## Task statement
For each line below that includes the string "counts", show the whole line.

## Provided records
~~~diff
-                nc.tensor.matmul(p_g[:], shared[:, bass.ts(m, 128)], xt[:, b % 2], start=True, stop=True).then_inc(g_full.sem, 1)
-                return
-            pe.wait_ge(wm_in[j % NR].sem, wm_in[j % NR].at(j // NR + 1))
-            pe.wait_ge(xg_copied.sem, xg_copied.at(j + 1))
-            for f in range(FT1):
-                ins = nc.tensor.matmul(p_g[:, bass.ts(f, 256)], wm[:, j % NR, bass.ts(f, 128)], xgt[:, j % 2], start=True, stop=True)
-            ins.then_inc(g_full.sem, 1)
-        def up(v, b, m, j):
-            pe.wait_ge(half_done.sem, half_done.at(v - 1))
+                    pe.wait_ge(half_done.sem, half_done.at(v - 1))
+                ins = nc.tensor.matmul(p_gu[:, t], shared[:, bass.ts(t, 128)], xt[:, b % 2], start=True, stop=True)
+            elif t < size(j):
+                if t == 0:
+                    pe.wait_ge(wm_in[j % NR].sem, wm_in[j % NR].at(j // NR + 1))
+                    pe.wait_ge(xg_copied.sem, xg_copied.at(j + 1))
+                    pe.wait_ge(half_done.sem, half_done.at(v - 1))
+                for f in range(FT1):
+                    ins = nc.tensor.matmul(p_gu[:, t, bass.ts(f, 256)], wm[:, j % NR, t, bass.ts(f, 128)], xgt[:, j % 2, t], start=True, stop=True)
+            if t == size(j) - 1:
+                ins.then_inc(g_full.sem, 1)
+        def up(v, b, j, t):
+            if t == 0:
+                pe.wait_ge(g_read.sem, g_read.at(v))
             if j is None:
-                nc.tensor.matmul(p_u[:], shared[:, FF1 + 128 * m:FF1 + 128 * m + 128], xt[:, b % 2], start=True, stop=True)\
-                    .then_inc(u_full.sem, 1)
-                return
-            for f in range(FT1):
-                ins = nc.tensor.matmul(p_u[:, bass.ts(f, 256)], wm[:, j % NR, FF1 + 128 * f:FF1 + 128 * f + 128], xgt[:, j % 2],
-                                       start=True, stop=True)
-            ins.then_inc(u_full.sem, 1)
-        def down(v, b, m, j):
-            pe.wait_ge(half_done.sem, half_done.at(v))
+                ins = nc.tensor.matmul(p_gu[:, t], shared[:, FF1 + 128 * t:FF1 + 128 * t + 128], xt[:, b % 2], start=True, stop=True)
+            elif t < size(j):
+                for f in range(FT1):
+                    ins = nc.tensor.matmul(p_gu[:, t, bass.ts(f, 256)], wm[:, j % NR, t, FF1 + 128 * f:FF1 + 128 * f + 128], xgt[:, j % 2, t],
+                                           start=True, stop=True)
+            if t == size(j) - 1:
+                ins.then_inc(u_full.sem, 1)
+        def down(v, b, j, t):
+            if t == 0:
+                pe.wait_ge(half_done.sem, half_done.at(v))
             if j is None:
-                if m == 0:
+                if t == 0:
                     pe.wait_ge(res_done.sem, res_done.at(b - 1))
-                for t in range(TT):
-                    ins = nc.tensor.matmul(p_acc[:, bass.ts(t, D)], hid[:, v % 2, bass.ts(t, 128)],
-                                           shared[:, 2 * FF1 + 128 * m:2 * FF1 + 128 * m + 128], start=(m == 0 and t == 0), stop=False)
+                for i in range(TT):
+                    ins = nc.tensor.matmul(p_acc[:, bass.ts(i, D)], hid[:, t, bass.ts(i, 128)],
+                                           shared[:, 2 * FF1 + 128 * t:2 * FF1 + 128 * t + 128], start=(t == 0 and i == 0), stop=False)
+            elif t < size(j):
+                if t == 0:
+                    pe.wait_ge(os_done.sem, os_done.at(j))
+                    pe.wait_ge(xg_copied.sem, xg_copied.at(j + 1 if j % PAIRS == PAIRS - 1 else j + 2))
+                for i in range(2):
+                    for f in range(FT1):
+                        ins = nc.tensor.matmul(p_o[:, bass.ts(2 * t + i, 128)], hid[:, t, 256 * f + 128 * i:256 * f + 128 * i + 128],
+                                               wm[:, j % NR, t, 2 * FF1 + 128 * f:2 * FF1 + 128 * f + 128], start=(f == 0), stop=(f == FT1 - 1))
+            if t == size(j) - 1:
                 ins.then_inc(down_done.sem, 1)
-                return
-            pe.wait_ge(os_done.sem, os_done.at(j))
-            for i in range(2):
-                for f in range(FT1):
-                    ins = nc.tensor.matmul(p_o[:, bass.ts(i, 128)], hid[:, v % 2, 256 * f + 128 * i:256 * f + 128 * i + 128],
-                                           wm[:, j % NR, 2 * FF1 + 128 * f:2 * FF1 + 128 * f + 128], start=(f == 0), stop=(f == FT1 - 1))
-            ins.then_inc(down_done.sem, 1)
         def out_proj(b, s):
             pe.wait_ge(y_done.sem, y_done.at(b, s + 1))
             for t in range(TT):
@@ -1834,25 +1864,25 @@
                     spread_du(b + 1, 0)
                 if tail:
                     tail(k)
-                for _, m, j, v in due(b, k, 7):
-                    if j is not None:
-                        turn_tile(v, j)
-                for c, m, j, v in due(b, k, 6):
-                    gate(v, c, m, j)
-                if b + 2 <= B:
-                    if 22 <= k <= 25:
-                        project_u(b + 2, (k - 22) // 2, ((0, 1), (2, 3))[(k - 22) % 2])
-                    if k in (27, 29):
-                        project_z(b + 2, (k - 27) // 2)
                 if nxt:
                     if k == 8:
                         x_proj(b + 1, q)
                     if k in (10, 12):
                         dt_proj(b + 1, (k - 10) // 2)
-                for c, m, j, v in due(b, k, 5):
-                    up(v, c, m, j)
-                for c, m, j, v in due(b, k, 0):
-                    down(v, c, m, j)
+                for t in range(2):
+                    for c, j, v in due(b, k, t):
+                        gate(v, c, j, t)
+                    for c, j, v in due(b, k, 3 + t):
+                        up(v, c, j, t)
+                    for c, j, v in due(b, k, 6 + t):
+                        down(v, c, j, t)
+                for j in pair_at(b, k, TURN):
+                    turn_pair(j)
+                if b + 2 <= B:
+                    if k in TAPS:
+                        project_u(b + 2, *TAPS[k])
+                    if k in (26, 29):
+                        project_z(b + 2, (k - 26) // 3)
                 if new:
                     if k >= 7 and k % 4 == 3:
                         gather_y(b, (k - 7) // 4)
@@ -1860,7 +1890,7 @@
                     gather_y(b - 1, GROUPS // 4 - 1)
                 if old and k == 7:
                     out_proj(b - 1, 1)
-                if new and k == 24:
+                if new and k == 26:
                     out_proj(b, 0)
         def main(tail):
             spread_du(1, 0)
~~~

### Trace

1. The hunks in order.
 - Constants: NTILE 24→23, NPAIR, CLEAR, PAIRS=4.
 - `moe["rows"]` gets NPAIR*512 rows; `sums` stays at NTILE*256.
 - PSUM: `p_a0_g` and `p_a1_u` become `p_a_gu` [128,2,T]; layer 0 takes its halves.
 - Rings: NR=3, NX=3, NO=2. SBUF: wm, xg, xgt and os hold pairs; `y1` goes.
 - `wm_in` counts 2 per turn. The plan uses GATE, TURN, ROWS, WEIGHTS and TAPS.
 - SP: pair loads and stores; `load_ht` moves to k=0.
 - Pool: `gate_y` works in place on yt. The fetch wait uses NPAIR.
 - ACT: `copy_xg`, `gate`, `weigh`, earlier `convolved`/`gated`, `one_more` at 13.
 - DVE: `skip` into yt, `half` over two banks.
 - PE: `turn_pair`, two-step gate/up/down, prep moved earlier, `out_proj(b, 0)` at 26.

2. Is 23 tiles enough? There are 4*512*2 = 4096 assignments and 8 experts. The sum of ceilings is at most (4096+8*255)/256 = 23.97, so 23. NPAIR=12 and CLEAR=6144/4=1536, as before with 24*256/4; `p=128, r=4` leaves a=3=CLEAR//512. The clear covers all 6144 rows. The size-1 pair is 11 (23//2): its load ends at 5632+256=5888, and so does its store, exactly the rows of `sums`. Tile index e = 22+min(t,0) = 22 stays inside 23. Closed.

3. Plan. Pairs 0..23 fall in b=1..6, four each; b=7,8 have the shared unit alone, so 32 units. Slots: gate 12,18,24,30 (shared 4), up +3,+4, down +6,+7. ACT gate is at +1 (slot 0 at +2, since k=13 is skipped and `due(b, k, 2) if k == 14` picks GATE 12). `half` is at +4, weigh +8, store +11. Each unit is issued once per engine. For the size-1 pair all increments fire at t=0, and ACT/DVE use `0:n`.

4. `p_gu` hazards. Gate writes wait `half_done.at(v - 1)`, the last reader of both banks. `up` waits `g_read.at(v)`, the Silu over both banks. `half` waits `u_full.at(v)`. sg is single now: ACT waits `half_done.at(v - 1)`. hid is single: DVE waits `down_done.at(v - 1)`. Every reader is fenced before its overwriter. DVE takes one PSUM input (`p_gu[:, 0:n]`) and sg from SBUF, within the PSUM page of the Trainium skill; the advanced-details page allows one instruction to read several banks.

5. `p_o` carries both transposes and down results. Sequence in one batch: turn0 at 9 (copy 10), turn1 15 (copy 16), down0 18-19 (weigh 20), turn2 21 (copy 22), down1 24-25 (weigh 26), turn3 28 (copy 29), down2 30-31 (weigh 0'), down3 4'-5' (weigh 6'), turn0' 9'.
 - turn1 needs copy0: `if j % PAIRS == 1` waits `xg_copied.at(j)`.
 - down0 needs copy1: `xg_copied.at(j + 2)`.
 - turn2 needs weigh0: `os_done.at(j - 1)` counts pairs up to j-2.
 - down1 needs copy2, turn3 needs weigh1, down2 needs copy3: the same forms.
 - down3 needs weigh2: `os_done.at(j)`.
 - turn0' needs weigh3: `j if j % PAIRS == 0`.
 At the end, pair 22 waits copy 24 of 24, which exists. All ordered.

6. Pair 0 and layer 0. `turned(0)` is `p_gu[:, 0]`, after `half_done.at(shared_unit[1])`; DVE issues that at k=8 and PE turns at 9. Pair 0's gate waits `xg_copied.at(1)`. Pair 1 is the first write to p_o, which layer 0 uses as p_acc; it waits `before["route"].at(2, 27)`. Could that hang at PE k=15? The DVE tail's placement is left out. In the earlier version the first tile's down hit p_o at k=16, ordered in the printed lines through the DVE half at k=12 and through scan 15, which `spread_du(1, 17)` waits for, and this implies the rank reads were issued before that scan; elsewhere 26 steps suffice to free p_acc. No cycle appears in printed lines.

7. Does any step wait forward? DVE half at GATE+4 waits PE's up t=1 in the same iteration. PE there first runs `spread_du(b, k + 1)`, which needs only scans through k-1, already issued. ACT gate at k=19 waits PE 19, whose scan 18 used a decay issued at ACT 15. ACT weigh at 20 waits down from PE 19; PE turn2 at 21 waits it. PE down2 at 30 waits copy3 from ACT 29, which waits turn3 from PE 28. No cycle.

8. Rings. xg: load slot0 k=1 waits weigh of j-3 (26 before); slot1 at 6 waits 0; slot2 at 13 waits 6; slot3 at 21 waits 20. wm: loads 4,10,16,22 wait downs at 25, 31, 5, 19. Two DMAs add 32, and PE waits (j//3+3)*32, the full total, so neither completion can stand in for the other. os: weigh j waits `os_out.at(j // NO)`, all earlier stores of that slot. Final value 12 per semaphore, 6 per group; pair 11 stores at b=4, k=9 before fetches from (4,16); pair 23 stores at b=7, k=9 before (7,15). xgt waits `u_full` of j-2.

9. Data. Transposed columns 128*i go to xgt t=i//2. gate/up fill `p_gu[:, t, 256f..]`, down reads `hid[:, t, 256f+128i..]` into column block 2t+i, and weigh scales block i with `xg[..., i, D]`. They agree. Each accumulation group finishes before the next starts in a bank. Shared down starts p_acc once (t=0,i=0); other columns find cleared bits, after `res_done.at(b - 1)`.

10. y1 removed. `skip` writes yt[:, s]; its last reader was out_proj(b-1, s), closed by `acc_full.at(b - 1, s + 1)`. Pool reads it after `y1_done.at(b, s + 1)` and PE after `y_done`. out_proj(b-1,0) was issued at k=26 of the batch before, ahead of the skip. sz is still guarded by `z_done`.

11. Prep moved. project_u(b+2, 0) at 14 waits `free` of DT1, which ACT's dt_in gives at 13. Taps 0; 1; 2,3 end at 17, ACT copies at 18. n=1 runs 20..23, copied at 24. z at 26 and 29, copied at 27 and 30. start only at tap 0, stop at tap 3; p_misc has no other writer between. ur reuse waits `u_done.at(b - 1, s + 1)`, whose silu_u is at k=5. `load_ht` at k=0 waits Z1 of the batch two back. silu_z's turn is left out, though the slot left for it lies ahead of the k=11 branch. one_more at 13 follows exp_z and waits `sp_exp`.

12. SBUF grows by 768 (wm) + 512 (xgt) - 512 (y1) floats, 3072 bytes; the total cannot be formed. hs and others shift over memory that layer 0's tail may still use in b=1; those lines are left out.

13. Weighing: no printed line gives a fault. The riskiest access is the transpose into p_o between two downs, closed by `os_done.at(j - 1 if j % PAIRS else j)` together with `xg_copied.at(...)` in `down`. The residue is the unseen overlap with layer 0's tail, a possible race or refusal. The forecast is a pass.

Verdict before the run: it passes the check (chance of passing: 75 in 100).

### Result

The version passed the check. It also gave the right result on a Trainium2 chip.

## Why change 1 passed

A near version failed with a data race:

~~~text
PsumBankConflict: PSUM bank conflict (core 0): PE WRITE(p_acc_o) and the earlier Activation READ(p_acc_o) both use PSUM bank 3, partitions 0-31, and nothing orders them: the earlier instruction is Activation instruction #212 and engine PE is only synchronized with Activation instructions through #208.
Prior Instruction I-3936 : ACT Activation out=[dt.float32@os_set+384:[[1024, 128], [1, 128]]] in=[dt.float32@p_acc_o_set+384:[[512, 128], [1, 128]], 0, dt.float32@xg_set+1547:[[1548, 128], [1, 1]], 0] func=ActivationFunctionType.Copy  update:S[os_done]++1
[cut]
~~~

## Result
 - `wm_in` counts 2 per turn. The plan uses GATE, TURN, ROWS, WEIGHTS and TAPS.
 - turn2 needs weigh0: `os_done.at(j - 1)` counts pairs up to j-2.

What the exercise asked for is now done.